Auch ange­sichts der auf­ge­führ­ten Gegen­ar­gu­men­te liest man das Buch Moral der Märk­te mit Gewinn, zumal es dem Autor, wie bereits erwähnt, gelingt, sei­ne Posi­ti­on mit einer schlüs­si­gen Argu­men­ta­ti­on zu bele­gen. Dass er dabei ande­re Posi­tio­nen nicht berück­sich­tigt, ist natür­lich und letzt­lich auch unum­gäng­lich, wenn man nicht die Absicht hat, eine Mono­gra­phie über meh­re­re hun­dert Sei­ten zu ver­fas­sen.
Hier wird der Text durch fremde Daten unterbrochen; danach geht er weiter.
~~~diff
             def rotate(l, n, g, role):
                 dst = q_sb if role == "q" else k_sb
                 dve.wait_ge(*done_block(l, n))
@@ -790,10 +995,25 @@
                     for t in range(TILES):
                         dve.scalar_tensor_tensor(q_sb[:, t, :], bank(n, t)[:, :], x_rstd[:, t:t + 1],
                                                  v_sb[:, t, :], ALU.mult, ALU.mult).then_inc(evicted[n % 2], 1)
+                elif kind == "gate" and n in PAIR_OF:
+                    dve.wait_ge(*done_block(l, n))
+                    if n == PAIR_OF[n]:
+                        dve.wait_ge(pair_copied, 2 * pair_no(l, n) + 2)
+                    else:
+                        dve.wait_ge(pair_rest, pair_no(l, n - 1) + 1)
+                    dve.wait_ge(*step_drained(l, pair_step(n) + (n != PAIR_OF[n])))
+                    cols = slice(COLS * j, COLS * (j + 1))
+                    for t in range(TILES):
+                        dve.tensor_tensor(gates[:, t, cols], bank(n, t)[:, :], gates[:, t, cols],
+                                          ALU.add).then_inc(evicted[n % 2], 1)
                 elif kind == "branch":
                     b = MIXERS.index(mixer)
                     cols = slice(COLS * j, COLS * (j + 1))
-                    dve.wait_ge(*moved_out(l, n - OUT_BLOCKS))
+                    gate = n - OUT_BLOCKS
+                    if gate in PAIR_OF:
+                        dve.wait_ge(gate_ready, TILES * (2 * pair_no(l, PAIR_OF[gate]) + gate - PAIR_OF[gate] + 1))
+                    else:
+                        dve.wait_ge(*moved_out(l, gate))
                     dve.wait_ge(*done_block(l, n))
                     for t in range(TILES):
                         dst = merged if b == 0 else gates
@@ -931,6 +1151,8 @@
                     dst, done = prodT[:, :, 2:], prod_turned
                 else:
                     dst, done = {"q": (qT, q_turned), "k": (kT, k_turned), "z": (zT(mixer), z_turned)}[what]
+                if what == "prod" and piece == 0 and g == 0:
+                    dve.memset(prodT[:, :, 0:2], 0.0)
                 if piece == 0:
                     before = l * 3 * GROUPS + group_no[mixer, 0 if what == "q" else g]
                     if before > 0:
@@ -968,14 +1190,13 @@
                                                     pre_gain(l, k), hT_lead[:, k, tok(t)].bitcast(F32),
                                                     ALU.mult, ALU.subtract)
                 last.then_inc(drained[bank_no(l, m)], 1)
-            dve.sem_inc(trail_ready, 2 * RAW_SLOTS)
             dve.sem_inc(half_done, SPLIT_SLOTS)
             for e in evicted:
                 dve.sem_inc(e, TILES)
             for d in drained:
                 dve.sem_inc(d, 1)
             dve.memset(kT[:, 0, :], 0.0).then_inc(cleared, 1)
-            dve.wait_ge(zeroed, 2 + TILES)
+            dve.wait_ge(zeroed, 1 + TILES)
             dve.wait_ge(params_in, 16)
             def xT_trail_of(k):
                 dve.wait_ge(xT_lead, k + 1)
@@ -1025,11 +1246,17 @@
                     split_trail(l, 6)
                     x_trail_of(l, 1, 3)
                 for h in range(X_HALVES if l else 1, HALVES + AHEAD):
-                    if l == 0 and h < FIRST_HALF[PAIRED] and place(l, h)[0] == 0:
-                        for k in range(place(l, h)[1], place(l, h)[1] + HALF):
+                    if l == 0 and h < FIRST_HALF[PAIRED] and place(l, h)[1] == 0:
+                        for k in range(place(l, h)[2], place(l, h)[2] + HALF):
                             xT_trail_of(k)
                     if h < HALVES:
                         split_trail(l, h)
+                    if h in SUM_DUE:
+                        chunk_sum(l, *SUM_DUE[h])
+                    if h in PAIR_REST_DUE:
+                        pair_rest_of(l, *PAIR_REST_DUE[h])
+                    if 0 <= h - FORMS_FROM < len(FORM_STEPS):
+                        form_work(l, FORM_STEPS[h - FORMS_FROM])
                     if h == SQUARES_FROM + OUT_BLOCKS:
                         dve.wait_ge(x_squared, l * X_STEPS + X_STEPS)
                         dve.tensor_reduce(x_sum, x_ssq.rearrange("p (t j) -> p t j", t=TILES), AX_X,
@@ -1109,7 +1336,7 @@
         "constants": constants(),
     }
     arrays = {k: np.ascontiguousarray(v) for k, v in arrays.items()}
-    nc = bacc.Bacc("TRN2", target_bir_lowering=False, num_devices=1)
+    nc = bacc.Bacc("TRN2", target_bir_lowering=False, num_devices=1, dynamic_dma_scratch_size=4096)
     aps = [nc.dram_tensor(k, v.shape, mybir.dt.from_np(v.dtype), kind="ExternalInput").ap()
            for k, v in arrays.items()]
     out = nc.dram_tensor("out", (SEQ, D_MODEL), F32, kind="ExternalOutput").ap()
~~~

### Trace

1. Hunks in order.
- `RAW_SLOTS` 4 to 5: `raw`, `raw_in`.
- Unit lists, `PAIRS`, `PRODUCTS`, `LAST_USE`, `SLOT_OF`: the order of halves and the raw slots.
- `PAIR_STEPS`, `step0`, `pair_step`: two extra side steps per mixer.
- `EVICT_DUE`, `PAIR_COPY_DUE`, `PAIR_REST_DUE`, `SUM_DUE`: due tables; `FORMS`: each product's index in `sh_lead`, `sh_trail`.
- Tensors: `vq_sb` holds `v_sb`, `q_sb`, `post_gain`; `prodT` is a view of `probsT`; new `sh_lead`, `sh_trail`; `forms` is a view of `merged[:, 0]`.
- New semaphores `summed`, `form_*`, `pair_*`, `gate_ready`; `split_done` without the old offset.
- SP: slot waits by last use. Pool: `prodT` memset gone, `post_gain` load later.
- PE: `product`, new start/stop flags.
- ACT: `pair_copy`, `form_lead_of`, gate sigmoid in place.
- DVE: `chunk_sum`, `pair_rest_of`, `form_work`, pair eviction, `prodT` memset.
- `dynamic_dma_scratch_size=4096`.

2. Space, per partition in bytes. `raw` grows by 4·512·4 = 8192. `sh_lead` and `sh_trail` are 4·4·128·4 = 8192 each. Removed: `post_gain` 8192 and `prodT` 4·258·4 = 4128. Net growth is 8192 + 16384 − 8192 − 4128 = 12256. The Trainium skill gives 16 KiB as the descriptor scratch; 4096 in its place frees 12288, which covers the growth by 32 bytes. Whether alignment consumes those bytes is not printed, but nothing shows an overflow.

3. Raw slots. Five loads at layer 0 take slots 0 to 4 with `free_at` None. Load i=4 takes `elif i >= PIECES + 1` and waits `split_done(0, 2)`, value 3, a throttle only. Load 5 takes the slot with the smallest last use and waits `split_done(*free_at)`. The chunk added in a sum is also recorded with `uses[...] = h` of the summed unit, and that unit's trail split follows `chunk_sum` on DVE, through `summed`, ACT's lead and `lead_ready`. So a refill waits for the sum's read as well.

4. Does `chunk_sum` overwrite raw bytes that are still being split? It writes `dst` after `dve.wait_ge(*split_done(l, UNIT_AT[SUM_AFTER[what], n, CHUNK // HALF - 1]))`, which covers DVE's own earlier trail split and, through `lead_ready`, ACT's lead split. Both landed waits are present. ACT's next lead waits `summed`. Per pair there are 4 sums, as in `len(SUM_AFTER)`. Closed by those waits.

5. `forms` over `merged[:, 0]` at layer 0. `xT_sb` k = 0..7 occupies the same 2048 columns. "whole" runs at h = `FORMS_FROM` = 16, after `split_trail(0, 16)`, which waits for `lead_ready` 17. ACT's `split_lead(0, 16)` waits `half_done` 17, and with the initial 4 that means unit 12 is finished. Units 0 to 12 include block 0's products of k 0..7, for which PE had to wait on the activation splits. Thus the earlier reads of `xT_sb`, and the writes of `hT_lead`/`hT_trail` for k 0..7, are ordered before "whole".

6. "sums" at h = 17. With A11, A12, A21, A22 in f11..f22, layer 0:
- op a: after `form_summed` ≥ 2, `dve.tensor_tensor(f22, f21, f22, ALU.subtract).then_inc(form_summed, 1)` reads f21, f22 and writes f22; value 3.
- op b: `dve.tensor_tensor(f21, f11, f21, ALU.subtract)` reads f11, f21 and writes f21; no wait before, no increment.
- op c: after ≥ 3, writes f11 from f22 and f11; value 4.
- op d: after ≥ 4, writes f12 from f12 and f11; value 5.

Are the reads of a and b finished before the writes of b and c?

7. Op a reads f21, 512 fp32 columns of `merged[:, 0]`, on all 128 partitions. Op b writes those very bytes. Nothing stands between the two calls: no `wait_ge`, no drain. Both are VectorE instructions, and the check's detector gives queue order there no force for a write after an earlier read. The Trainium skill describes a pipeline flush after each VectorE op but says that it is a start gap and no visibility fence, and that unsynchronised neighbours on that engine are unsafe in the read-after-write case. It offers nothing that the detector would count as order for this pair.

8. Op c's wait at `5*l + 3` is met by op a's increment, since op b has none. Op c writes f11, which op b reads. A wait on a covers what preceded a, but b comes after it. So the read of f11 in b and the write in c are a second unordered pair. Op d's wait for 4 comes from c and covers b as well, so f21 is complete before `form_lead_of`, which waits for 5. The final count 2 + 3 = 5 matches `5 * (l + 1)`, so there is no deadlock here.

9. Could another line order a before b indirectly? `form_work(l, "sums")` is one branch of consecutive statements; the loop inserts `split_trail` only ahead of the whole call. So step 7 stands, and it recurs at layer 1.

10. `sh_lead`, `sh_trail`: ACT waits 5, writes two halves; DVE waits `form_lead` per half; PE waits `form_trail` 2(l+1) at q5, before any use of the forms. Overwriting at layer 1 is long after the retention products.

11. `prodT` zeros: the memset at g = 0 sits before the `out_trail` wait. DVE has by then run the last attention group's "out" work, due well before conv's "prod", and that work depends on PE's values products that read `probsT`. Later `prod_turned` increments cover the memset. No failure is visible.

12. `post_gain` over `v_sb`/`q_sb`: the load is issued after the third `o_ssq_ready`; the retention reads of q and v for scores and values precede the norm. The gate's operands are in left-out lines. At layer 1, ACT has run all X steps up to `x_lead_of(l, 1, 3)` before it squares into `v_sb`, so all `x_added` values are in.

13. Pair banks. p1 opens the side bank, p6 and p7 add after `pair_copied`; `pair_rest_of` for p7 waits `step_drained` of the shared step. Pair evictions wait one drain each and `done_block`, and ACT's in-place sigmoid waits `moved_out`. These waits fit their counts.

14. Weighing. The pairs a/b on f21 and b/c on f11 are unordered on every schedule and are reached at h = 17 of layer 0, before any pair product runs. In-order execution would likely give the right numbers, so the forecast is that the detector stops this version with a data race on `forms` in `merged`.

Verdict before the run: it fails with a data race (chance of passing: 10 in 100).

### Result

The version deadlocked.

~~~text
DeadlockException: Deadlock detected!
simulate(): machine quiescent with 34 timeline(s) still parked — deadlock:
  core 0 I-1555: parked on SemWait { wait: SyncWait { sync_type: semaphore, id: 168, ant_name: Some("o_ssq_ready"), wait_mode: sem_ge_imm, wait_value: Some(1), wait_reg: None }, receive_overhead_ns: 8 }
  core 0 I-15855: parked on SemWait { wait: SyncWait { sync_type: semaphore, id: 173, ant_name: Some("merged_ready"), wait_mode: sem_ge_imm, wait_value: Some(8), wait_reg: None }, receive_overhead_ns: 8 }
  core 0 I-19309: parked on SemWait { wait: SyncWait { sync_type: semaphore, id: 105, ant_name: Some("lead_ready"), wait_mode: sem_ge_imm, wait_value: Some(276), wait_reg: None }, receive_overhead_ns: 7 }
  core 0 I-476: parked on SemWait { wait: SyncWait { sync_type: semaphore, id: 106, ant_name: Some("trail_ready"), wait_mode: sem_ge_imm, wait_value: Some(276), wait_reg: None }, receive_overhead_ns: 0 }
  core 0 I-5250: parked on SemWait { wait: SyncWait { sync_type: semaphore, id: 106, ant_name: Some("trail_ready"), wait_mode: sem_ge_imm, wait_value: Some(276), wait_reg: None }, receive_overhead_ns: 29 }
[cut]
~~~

Wüh­le weist an eini­gen Stel­len nach, dass der Markt, ent­ge­gen einer weit ver­brei­te­ten Ansicht, durch­aus zum Woh­le aller agie­ren kann – und das auch häu­fig macht. Inso­fern ist das Buch ein wich­ti­ger Bei­trag, der zu mehr Diver­si­tät in der Dis­kus­si­on um die Vor- und Nach­tei­le der Öko­no­mie bei­trägt. Ob die Öko­no­mie aller­dings das Zeug hat, die Grund­la­ge einer neu­en Ethik zu bil­den, darf indes bezwei­felt wer­den; wohl aber ver­fügt die Öko­no­mie über ethi­sche Eigen­schaf­ten, die ihr bis­her abge­spro­chen wur­den. Das in die­ser Form her­aus­ge­stellt zu haben, ist kein gerin­ges Ver­dienst des Autors.